The DDO owes its existence almost entirely to the efforts of one man, Clarence Chant. Chant had not shown an early interest in astronomy, but while attending University College, University of Toronto he became interested in math and physics, eventually joining the University as a lecturer in physics in 1892. Over the next several years he worked as a school teacher and civil servant. During a later leave of absence he earned his PhD from Harvard University and did postdoctoral work in Germany.
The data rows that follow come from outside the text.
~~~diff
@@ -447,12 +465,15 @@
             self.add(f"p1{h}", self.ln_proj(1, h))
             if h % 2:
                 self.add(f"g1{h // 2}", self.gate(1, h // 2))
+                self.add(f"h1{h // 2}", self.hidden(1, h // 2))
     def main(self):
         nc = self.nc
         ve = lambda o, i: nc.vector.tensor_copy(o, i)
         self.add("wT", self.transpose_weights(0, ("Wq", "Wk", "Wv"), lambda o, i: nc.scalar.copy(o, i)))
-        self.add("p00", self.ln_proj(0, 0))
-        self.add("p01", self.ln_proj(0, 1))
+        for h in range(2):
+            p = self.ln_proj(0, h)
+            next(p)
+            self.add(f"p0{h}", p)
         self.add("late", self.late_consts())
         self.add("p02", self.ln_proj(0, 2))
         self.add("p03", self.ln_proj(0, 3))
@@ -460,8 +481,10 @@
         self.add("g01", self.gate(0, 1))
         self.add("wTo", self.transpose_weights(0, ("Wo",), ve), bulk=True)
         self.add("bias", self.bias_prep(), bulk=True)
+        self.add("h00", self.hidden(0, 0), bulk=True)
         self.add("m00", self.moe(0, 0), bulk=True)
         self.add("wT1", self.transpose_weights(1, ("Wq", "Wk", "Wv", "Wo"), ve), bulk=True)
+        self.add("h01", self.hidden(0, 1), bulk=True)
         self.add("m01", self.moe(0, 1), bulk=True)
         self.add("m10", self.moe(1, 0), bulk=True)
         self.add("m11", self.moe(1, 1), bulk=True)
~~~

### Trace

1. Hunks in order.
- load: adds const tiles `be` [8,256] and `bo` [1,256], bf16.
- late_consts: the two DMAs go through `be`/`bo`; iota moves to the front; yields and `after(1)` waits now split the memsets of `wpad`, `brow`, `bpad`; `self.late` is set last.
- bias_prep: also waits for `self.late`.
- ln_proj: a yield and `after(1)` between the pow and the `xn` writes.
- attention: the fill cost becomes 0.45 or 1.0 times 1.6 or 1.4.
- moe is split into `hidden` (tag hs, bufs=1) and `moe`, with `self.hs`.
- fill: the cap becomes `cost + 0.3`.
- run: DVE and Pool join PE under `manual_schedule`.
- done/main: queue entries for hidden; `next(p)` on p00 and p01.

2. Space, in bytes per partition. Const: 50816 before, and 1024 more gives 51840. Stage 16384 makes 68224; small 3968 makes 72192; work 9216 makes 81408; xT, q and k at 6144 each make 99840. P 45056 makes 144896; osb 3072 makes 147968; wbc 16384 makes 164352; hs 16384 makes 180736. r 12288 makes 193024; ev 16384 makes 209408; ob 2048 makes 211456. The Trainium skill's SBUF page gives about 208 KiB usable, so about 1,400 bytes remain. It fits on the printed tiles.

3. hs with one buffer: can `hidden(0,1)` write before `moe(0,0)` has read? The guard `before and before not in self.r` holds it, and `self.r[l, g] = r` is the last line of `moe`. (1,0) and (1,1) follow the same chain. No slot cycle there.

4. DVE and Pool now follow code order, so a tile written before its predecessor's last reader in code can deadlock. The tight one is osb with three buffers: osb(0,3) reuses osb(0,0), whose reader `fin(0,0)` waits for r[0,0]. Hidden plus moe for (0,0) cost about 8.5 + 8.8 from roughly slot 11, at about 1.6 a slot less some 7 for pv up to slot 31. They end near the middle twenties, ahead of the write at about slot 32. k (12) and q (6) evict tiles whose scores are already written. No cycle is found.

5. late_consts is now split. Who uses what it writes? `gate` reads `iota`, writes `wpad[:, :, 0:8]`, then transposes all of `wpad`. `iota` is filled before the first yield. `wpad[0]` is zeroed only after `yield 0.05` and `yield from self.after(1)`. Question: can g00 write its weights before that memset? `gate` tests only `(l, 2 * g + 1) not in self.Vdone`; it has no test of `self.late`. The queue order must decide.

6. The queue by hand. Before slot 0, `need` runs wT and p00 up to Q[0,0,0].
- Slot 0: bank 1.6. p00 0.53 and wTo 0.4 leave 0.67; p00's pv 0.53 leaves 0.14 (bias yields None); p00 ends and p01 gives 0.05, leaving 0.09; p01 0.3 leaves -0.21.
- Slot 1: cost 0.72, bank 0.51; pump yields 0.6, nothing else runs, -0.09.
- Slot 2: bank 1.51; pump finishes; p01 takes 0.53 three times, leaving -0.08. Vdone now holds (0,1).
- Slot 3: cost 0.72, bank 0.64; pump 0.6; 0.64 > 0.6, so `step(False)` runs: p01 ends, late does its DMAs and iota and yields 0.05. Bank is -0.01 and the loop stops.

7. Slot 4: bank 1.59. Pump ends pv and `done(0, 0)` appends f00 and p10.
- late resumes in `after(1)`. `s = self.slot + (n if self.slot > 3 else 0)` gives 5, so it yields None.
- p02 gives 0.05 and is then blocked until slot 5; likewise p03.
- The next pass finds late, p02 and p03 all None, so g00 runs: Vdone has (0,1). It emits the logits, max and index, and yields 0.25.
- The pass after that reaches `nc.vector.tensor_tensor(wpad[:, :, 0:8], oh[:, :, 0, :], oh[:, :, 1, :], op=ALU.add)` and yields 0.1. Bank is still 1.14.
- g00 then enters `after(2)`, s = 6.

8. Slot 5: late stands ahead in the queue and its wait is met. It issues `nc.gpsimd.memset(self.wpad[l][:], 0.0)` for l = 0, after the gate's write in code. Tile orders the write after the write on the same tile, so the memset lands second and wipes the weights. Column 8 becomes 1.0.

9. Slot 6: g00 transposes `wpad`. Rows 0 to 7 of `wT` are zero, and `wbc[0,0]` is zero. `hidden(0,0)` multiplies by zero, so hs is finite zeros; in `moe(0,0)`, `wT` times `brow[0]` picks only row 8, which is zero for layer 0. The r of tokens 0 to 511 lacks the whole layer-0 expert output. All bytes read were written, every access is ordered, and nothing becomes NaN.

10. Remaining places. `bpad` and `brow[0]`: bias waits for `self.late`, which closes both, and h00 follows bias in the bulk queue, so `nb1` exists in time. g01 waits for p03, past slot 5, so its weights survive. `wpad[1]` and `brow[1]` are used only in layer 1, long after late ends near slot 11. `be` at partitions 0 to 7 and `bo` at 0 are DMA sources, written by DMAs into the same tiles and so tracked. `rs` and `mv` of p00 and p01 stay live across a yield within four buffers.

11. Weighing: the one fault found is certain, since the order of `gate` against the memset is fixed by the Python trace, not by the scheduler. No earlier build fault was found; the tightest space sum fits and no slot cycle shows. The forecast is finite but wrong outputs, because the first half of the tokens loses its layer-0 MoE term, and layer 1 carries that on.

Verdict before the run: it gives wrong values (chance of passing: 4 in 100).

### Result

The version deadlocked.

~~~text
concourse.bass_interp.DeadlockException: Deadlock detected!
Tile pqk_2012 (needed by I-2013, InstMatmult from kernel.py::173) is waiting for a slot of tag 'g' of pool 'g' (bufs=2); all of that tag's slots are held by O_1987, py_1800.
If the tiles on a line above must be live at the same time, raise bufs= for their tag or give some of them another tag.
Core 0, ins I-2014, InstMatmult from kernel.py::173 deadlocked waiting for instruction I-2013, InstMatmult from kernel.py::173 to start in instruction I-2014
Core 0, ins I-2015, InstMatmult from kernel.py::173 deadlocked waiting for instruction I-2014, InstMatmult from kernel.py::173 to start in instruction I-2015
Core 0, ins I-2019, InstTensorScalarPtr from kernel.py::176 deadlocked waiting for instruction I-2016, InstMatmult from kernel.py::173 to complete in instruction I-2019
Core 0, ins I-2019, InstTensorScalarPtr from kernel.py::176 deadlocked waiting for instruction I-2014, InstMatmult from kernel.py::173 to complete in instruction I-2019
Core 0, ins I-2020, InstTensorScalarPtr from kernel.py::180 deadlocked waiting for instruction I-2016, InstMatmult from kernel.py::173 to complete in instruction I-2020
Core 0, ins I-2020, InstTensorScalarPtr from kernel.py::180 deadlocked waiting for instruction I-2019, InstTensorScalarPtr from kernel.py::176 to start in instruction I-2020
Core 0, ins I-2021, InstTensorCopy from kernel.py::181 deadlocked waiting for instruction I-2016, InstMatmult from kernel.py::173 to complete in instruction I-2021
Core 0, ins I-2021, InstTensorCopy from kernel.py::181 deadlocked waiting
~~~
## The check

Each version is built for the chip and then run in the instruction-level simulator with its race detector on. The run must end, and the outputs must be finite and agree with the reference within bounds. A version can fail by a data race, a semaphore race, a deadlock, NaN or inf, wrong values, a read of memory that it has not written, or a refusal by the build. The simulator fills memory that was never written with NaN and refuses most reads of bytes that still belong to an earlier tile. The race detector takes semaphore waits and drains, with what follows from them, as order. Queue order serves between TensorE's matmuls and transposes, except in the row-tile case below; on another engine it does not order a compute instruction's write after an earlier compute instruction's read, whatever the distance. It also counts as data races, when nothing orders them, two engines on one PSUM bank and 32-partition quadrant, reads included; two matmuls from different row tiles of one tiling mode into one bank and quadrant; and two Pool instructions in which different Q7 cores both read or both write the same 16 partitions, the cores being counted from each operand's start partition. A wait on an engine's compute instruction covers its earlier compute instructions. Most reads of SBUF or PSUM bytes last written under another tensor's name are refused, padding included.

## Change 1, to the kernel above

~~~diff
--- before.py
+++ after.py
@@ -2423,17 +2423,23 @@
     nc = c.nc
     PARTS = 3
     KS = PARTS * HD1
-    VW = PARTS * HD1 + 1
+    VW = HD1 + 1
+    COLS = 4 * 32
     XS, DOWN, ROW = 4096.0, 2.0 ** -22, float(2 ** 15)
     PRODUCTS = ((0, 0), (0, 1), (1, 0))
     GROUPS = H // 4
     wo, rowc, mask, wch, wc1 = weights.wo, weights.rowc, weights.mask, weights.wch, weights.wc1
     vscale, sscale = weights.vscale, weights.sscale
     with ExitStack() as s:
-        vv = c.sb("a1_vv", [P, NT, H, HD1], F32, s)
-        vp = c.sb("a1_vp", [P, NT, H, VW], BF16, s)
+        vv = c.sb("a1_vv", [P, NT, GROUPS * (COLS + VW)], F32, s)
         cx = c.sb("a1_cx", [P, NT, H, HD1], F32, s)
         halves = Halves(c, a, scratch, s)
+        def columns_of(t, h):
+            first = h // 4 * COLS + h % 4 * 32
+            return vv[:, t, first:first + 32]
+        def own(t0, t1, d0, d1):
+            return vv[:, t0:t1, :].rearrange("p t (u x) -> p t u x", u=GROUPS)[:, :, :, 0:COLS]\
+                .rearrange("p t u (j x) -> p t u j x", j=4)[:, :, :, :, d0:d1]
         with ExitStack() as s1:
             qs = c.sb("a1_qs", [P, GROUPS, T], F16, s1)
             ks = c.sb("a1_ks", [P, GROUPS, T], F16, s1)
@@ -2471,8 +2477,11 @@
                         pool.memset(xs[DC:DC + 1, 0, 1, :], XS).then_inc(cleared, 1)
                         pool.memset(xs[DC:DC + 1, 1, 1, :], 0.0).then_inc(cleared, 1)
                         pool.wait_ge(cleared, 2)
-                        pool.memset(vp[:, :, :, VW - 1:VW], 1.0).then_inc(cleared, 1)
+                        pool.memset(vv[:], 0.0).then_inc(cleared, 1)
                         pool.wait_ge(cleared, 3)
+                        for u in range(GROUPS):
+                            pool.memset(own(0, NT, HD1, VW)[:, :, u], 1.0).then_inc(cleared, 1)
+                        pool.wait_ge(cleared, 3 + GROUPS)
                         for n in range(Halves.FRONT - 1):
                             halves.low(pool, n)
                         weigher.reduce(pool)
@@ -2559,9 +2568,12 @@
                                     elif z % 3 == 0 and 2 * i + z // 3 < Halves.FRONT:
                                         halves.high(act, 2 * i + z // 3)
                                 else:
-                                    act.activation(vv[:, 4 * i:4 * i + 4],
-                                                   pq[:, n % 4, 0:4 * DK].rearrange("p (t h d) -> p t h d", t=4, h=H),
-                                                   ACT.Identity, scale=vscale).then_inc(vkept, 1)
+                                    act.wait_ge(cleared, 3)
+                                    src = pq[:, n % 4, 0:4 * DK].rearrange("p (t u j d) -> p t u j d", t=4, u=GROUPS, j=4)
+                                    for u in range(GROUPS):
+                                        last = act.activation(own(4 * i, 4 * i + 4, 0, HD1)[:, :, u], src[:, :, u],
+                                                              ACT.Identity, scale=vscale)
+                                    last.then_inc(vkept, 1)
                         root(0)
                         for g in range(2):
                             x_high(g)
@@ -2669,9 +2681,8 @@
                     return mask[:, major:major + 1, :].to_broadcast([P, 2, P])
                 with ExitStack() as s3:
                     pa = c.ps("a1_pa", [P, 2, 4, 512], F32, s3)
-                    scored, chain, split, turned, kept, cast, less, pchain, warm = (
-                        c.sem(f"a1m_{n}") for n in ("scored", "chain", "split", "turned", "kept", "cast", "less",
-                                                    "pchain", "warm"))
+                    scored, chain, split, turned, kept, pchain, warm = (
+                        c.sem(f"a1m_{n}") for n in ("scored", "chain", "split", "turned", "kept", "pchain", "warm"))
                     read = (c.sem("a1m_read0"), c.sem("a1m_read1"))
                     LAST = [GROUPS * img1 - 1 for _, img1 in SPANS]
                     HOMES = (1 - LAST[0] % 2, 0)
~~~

Chant joined the Astronomical and Physical Society of Toronto in December 1892; it was eventually renamed the Royal Astronomical Society of Canada in 1902. Chant became president of the Society, serving between 1904 and 1907. Throughout the 1890s, Chant was concerned about how little the University did for astronomy, and in 1904 he proposed adding several undergraduate courses for fourth-year students, and six such courses were added to the 1905 calendar.
With courses now officially on the books, Chant started looking for a real telescope. Previously the University had hosted the Toronto Magnetic and Meteorological Observatory, which had been run by the Meteorological Office of the Ministry of Marine and Fisheries. The Observatory had contained the high-quality Cooke Refractor, but the Observatory was now surrounded by new University buildings, rendering it useless for astronomy. The Meteorological Office had already decided to abandon the site and turn the building over to the University, but they were taking the telescope with them to their new location on Bloor Street. Even if the University had been able to secure time on the instrument, which was highly likely, it was at this time quite a small instrument in comparison to those being built around the world.
The same problem of encroachment that had led to the Observatory falling into disuse led Chant to conclude that there was no suitable location on the University grounds for a new observatory, and he started looking for off-campus sites. While looking, he started getting quotes for a new instrument from Warner & Swasey in Cleveland, Ohio, who had provided the mount for the recently opened Dominion Observatory in Ottawa. In 1910 Chant finally found the perfect location, a ten-acre plot of land located near what is today Bathurst Street and St. Clair Avenue. The land had originally been set aside by the city for the Isolation Hospital, but this was never constructed and it now lay empty. Chant convinced the City to become involved in the Royal Astronomical Observatory, but the start of World War I put the project on hold, and in 1919 it was cancelled outright.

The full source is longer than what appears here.